Project description:Induction of the inhibitory Smad, Smad7 serves as a negative feedback mechanism that restrains TGF-b-mediated actions in injured tissues. In inflammatory cells, Smad7 has been suggested to exert both pro-inflammatory actions attributed to inhibition of TGF-b-induced suppression of inflammation, and anti-inflammatory effects due to disruption of the TAK-1/NF-kB system. Myocardial infarction triggers a macrophage-driven inflammatory response that plays a central role in cardiac repair, but also contributes to adverse remodeling and fibrosis. We hypothesized that Smad7 upregulation in infarct macrophages may play a modulatory role in cardiac repair, by restraining effects of TGF-b. To test the hypothesis, we investigated the response of Myeloid cell-specific Smad7 knockout mice (MyS7KO) following myocardial infarction protocols, and we examined the in vitro effects of Smad7 in isolated macrophages. Smad7 was upregulated in a subset of infarct macrophages, peaking 7 days after infarction. Myeloid cell-specific Smad7 loss did not affect baseline macrophage gene expression and had no significant effects on homeostatic functions. Although RNA-seq analysis predicted that, in the absence of Smad7, infarct macrophages may have attenuated activation of inflammatory pathways and suppressed TREM1 signaling, myeloid cell-specific Smad7 loss had no significant effects on ventricular dysfunction, adverse remodeling, scar remodeling and collagen deposition after myocardial infarction.

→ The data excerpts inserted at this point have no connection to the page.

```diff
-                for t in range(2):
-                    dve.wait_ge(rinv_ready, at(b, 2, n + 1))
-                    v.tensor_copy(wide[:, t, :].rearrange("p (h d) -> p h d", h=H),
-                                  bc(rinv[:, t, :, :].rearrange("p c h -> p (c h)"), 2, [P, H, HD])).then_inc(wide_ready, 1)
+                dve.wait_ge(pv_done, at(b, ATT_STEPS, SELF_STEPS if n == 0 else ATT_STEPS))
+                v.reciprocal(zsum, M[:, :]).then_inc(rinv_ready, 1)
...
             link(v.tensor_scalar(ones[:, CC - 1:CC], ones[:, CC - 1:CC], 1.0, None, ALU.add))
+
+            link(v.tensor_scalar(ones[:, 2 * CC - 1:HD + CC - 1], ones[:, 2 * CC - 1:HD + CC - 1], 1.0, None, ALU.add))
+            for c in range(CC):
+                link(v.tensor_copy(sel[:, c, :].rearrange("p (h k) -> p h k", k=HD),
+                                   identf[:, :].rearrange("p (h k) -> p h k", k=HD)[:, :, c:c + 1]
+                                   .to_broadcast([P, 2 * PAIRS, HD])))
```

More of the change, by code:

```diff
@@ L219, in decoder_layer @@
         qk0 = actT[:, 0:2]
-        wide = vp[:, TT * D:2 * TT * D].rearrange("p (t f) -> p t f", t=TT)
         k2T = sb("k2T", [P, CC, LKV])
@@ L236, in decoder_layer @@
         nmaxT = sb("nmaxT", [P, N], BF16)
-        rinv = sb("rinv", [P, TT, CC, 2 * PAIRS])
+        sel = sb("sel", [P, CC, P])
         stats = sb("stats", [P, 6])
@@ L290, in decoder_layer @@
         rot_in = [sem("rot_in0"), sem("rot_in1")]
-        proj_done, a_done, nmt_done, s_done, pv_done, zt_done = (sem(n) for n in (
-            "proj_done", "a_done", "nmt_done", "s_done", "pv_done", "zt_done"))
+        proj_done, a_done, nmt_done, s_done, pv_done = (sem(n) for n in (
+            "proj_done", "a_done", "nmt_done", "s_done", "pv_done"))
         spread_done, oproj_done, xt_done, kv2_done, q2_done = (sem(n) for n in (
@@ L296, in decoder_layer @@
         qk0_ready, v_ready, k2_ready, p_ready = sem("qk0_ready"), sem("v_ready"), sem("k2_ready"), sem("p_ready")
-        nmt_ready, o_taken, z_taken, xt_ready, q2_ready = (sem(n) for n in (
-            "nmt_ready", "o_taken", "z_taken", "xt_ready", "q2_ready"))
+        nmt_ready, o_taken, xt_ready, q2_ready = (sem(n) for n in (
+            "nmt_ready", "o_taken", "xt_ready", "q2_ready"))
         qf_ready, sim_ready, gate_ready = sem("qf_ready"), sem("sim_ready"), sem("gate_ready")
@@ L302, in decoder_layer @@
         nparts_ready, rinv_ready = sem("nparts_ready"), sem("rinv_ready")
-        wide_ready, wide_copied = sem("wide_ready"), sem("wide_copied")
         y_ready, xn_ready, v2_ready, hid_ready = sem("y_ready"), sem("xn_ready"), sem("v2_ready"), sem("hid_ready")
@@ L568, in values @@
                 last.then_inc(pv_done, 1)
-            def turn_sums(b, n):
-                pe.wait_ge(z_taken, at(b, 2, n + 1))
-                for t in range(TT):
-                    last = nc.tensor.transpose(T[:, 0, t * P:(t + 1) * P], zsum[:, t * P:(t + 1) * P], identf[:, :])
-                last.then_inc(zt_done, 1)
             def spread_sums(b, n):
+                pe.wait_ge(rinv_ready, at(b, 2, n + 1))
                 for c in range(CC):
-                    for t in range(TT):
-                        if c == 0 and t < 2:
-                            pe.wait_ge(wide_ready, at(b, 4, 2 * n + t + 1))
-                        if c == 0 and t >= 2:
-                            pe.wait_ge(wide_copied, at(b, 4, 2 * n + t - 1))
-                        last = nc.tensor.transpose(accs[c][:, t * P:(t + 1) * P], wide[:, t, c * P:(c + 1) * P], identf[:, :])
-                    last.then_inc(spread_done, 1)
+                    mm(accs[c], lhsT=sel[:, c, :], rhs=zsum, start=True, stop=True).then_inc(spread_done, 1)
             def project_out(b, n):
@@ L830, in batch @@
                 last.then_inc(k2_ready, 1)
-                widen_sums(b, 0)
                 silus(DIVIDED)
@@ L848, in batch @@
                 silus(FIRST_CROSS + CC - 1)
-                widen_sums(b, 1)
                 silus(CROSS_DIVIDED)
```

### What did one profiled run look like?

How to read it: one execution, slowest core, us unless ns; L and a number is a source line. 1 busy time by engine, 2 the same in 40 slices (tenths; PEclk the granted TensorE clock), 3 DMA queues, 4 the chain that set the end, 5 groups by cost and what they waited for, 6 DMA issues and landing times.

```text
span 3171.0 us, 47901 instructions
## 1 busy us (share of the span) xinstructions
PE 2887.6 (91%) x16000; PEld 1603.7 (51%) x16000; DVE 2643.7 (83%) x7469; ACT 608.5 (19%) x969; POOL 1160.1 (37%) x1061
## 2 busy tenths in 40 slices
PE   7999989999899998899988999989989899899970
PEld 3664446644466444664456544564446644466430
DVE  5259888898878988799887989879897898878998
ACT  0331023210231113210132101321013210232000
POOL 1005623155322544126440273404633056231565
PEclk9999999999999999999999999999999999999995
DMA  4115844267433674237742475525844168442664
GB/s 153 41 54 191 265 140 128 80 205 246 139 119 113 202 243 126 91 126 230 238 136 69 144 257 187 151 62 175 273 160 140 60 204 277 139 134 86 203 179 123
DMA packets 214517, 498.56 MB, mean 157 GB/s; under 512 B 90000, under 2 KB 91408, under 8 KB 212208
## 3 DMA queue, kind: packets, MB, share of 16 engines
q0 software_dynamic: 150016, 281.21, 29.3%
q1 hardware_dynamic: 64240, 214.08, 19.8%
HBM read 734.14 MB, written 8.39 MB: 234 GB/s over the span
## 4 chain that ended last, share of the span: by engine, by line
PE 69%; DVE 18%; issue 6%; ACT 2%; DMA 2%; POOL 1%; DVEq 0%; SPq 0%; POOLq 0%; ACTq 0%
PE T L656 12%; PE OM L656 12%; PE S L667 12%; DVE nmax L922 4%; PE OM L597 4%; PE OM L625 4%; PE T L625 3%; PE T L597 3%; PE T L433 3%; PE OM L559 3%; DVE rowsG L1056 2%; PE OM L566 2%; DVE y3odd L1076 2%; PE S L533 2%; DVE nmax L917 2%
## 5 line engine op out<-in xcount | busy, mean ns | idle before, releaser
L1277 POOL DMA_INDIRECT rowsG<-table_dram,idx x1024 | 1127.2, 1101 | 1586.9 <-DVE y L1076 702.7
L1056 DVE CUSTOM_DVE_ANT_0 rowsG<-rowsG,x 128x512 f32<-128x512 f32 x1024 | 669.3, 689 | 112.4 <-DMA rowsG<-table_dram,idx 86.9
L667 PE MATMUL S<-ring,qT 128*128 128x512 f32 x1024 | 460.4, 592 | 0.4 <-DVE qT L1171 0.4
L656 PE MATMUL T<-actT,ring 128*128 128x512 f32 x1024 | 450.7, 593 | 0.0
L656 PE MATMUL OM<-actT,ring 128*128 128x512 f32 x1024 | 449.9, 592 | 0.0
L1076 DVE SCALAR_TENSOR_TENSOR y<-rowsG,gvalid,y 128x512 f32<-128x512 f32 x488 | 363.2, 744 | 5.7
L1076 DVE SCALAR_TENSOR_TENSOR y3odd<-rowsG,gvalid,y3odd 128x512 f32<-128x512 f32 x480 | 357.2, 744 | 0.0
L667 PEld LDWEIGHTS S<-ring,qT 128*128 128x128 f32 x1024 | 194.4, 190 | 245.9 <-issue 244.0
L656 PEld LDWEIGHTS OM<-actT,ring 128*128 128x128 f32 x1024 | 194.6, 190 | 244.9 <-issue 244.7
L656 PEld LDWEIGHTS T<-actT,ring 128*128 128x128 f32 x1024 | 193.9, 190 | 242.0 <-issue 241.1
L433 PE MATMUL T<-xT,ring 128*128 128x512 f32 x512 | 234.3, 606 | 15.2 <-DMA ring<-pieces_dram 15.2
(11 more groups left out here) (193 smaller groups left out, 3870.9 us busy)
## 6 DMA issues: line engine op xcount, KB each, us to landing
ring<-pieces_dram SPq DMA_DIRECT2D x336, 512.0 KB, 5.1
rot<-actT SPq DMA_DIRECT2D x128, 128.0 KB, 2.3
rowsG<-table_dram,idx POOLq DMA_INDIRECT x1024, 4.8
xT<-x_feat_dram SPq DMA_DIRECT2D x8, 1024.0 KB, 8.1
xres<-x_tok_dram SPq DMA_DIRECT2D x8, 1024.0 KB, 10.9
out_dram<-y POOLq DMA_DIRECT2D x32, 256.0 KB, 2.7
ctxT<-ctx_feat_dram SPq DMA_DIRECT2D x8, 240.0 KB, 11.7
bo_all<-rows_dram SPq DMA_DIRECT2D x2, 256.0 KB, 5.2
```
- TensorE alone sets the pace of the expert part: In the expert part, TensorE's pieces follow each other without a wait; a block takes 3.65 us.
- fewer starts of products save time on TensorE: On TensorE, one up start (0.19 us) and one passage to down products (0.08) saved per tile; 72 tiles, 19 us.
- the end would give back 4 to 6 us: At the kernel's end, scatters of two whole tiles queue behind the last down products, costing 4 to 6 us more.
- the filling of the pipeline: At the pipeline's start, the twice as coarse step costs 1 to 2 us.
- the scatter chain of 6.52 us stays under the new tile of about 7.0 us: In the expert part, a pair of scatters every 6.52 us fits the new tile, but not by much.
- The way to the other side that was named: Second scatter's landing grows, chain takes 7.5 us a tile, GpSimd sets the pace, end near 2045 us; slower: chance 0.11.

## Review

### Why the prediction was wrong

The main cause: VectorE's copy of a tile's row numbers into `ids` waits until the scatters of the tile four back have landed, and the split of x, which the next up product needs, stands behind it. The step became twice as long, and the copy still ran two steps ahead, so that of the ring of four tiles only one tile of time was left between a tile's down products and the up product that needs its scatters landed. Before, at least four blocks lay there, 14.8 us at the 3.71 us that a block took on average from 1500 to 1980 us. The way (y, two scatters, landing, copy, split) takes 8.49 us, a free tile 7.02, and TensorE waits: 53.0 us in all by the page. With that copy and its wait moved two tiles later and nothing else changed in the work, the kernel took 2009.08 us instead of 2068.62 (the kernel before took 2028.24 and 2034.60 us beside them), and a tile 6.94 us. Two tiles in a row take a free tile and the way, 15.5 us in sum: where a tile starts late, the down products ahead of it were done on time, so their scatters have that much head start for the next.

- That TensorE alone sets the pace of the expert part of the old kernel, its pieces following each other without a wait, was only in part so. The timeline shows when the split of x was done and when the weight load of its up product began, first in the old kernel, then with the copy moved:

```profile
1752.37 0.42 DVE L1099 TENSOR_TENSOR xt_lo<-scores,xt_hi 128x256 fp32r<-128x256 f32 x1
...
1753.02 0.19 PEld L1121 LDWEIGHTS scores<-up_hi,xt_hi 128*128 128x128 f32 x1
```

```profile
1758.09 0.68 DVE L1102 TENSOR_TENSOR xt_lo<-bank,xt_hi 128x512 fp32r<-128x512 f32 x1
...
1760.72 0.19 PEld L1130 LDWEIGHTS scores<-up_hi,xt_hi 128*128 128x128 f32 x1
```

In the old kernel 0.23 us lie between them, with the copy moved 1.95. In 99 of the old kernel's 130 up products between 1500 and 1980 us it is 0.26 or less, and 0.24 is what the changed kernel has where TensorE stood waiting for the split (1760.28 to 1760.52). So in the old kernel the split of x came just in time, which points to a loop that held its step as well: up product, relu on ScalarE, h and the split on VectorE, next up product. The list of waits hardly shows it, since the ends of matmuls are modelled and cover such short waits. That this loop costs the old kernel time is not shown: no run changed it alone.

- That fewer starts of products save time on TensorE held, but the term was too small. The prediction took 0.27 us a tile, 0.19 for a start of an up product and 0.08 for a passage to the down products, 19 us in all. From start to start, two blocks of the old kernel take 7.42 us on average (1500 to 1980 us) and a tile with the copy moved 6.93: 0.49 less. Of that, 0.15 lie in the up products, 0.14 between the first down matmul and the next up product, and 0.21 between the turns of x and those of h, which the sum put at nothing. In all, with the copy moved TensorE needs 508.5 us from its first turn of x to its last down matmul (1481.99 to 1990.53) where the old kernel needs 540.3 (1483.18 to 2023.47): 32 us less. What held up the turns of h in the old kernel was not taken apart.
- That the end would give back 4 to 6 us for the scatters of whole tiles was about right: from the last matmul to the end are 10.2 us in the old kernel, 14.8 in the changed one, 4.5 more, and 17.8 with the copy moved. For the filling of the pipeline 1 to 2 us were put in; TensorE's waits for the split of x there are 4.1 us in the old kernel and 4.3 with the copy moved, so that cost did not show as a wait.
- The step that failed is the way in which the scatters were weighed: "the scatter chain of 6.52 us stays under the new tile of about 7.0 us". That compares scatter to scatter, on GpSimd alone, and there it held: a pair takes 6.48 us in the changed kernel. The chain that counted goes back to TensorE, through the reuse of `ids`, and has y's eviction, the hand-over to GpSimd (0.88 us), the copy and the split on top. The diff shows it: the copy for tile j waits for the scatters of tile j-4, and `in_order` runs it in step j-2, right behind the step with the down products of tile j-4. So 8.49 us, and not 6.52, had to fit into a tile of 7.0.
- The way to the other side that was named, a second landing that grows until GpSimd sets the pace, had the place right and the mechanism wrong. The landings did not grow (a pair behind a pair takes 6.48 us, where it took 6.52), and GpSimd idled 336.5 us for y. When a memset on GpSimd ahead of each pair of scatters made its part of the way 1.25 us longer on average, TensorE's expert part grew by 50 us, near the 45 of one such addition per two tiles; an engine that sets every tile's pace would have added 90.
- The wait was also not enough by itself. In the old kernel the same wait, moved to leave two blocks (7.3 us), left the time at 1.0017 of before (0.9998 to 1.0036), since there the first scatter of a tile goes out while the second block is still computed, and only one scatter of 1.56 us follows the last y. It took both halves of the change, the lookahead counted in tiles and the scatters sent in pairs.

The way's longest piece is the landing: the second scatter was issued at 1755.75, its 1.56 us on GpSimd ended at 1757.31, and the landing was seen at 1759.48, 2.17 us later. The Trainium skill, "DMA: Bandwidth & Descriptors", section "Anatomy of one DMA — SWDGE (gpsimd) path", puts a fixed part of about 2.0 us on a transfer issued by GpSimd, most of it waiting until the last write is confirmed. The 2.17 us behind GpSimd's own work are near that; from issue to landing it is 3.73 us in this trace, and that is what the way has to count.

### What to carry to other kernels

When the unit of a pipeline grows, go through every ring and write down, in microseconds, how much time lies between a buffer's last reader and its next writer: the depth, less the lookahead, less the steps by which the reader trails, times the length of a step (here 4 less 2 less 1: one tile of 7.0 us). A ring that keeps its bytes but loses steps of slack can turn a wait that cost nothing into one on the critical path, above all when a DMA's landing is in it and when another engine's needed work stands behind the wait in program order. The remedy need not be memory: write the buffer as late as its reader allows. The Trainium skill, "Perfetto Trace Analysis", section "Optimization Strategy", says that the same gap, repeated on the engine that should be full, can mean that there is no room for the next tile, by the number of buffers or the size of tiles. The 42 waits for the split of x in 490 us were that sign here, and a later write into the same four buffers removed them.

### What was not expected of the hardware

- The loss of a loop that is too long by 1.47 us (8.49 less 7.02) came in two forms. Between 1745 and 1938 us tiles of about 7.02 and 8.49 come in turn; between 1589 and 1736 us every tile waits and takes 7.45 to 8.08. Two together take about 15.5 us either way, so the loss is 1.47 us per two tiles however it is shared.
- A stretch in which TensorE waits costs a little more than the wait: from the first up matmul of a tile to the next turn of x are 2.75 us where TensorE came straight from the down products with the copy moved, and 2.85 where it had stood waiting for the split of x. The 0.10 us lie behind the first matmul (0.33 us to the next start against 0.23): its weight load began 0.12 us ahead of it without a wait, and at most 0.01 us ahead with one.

In isolated macrophages, TGF-b attenuated pro-inflammatory cytokine and chemokine expression, modulated synthesis of matrix remodeling genes, and had profound effects on macrophage profile, inducing genes associated with activation of sphingosine-1 phosphate and integrin signaling pathways, and inhibiting cholesterol biosynthesis genes. However, RNA-seq and PCR array experiments showed that Smad7 loss has minimal effects on TGF-b-mediated macrophage responses, restraining synthesis of only a small fraction of TGF-b-induced genes, such as Itga5, Olfml3 and Fabp7. Smad7 absence did not affect the anti-inflammatory actions of TGF-b in TNF-stimulated cells. In conclusion, our findings suggest a limited role for macrophage Smad7 in regulation of post-infarction inflammation and repair, and demonstrate that the anti-inflammatory effects of TGF-b in macrophages are not restrained by endogenous Smad7 induction.